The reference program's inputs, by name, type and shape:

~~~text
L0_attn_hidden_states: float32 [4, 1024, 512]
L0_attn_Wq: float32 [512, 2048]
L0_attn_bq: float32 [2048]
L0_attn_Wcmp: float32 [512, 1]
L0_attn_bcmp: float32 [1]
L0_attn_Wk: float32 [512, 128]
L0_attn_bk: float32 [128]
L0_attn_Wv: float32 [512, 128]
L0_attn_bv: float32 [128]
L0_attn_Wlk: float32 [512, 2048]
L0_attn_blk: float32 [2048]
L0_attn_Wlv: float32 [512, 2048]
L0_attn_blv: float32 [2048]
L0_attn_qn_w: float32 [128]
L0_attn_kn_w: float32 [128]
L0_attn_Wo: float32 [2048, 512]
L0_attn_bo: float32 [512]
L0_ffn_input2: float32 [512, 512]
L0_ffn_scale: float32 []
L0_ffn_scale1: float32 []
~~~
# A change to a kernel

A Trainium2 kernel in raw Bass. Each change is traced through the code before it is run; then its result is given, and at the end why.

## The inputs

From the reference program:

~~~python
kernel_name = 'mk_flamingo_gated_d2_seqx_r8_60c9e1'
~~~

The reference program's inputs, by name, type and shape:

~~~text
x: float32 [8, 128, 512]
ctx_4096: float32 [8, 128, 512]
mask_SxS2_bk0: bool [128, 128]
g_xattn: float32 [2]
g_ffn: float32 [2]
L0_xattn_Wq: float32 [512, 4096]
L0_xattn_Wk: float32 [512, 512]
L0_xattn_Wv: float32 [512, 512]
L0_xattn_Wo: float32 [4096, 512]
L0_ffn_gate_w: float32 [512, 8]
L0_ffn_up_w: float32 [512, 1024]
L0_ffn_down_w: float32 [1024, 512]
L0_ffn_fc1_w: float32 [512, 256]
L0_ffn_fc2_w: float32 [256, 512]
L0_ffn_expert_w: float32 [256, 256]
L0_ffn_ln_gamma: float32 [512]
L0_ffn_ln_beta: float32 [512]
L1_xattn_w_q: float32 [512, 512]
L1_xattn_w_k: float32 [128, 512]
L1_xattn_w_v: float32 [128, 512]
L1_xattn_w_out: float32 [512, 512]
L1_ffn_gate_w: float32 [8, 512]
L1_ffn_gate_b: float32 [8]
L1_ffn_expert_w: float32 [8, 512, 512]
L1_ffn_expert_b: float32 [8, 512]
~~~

* [What is required] Copy each record from above exactly, and include every line.

* [Answer area]
The reference program's inputs, by name, type and shape:

~~~text
L0_attn_hidden_states: float32 [4, 1024, 512]
L0_attn_Wq: float32 [512, 2048]
L0_attn_bq: float32 [2048]
L0_attn_Wcmp: float32 [512, 1]
L0_attn_bcmp: float32 [1]
L0_attn_Wk: float32 [512, 128]
L0_attn_bk: float32 [128]
L0_attn_Wv: float32 [512, 128]
L0_attn_bv: float32 [128]
L0_attn_Wlk: float32 [512, 2048]
L0_attn_blk: float32 [2048]
L0_attn_Wlv: float32 [512, 2048]
L0_attn_blv: float32 [2048]
L0_attn_qn_w: float32 [128]
L0_attn_kn_w: float32 [128]
L0_attn_Wo: float32 [2048, 512]
L0_attn_bo: float32 [512]
L0_ffn_input2: float32 [512, 512]
L0_ffn_scale: float32 []
L0_ffn_scale1: float32 []
~~~
# A change to a kernel

A Trainium2 kernel in raw Bass. Each change is traced through the code before it is run; then its result is given, and at the end why.

## The inputs

From the reference program:

~~~python
kernel_name = 'mk_flamingo_gated_d2_seqx_r8_60c9e1'
~~~

The reference program's inputs, by name, type and shape:

~~~text
x: float32 [8, 128, 512]
ctx_4096: float32 [8, 128, 512]
mask_SxS2_bk0: bool [128, 128]
g_xattn: float32 [2]
g_ffn: float32 [2]
L0_xattn_Wq: float32 [512, 4096]
L0_xattn_Wk: float32 [512, 512]
L0_xattn_Wv: float32 [512, 512]
L0_xattn_Wo: float32 [4096, 512]
L0_ffn_gate_w: float32 [512, 8]
L0_ffn_up_w: float32 [512, 1024]
L0_ffn_down_w: float32 [1024, 512]
L0_ffn_fc1_w: float32 [512, 256]
L0_ffn_fc2_w: float32 [256, 512]
L0_ffn_expert_w: float32 [256, 256]
L0_ffn_ln_gamma: float32 [512]
L0_ffn_ln_beta: float32 [512]
L1_xattn_w_q: float32 [512, 512]
L1_xattn_w_k: float32 [128, 512]
L1_xattn_w_v: float32 [128, 512]
L1_xattn_w_out: float32 [512, 512]
L1_ffn_gate_w: float32 [8, 512]
L1_ffn_gate_b: float32 [8]
L1_ffn_expert_w: float32 [8, 512, 512]
L1_ffn_expert_b: float32 [8, 512]
~~~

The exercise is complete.